──────── Records provided

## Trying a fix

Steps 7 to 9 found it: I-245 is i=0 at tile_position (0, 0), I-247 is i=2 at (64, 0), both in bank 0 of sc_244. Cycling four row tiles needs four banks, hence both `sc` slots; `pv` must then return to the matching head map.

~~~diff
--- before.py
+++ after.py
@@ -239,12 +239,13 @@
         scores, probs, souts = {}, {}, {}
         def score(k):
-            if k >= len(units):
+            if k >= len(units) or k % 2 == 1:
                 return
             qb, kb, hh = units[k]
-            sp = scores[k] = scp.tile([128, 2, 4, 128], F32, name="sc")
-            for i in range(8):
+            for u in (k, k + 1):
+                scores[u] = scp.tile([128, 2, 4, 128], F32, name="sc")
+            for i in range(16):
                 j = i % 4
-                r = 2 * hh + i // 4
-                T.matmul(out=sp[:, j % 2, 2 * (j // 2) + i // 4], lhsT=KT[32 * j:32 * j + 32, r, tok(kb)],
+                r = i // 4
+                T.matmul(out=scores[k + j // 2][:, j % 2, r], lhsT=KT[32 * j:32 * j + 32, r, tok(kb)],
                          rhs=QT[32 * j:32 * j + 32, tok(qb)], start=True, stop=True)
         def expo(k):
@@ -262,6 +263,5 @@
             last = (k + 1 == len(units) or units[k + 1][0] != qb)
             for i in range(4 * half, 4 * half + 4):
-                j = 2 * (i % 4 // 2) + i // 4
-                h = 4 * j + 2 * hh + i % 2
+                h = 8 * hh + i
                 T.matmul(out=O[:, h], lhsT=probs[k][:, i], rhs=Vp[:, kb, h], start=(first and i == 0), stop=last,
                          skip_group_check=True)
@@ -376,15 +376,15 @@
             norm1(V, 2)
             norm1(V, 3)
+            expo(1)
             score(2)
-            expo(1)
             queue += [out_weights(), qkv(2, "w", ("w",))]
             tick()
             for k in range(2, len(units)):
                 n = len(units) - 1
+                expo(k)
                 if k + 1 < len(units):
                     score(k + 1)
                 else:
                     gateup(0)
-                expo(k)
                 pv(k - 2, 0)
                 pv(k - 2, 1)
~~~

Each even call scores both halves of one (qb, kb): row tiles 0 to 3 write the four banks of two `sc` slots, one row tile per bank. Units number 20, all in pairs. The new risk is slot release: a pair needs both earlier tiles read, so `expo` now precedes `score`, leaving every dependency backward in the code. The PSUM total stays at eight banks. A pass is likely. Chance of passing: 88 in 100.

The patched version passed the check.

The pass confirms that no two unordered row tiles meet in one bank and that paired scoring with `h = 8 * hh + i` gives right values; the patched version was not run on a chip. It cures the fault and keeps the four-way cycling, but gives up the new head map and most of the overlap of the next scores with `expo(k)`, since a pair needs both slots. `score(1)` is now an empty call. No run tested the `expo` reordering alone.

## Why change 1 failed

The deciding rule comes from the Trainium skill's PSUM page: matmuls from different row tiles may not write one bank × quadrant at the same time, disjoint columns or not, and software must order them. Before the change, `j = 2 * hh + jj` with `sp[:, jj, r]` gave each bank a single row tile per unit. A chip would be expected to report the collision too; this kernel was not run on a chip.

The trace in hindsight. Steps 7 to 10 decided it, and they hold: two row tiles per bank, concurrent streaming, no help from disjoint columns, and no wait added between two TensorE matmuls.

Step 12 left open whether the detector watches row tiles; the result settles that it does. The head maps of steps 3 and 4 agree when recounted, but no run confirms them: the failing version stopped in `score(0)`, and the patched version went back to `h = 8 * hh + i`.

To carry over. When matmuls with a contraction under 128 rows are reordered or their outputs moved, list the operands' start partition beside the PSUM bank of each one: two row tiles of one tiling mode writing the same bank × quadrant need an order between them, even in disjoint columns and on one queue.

────────────────
──────── Records provided

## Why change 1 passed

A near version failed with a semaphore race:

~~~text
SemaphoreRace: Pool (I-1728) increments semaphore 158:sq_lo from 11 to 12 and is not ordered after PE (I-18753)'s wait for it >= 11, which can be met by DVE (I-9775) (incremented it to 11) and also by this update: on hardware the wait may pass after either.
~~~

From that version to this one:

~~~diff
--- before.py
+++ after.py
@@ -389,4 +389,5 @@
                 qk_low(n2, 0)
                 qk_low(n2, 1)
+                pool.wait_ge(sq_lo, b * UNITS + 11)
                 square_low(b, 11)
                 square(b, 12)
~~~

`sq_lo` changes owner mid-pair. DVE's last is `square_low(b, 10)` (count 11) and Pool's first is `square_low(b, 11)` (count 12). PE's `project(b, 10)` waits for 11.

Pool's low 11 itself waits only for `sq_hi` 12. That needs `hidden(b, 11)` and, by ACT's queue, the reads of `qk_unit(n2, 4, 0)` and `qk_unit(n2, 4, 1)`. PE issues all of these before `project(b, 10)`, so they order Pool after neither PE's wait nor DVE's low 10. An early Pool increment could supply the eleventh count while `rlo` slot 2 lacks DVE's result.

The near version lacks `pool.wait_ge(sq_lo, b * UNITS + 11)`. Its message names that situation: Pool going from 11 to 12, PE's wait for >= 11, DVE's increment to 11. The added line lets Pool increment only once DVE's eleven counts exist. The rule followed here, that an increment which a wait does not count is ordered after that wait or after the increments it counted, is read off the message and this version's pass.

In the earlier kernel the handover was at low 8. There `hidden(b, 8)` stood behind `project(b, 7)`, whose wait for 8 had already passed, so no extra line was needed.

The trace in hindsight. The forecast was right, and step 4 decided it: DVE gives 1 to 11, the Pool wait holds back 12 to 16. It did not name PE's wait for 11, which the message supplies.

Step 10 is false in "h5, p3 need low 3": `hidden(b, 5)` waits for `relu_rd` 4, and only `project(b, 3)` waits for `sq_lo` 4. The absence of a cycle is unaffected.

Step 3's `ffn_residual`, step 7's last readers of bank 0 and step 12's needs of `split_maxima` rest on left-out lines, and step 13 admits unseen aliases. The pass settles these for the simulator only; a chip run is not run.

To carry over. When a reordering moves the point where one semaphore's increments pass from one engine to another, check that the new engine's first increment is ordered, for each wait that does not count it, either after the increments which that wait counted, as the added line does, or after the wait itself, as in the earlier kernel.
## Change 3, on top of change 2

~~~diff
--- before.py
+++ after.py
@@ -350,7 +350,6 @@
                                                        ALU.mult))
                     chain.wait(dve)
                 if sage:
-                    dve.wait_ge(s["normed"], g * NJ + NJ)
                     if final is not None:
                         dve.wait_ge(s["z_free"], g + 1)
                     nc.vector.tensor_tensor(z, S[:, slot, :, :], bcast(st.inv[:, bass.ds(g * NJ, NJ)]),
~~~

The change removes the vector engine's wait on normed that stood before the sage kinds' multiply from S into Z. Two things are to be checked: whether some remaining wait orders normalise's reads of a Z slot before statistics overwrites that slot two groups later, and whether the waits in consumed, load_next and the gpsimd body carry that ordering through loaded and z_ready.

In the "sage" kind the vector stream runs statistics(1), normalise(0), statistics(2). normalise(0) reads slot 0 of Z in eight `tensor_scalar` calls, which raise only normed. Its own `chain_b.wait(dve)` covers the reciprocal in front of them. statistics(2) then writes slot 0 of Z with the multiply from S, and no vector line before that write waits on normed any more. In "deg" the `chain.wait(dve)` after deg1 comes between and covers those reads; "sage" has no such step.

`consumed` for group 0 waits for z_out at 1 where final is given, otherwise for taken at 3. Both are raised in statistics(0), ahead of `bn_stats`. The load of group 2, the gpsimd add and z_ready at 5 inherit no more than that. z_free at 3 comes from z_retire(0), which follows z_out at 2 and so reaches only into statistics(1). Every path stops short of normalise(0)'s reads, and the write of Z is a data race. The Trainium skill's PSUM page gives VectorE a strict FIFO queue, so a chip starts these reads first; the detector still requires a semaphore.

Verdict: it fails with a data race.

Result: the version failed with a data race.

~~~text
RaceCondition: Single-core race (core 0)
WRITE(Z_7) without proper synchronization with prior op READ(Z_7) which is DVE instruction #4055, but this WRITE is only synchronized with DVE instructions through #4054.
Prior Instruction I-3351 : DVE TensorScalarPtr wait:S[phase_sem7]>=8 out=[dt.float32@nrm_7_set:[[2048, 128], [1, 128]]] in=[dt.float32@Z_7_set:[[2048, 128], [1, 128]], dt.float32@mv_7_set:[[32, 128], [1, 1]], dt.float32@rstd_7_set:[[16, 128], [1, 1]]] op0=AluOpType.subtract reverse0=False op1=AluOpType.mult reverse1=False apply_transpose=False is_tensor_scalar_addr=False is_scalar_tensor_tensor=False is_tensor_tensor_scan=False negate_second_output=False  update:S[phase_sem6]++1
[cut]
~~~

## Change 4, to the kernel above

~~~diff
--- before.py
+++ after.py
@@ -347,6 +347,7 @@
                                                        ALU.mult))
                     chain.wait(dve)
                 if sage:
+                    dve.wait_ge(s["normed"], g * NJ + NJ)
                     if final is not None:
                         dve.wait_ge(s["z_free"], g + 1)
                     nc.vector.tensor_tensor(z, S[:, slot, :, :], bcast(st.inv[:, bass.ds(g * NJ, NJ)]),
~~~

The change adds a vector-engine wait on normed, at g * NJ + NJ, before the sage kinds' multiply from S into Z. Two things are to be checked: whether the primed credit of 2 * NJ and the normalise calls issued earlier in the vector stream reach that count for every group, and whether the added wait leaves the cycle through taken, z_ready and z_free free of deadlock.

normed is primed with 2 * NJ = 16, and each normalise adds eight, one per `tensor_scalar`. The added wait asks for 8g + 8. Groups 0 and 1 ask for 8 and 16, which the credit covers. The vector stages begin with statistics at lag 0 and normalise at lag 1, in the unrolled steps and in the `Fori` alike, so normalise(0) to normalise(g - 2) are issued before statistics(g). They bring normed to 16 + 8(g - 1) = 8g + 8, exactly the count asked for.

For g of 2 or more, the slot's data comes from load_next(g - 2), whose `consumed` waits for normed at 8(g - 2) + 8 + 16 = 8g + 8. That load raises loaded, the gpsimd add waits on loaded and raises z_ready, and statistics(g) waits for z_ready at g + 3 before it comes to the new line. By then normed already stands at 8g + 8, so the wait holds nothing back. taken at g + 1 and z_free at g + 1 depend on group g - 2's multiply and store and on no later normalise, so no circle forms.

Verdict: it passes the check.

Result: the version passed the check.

────────────────

Problem details
Filter the listing so that only lines holding the word "True" remain, and copy those lines.

Output of the exercise
                          rhs=QT[32 * j:32 * j + 32, tok(qb)], start=True, stop=True)
                          skip_group_check=True)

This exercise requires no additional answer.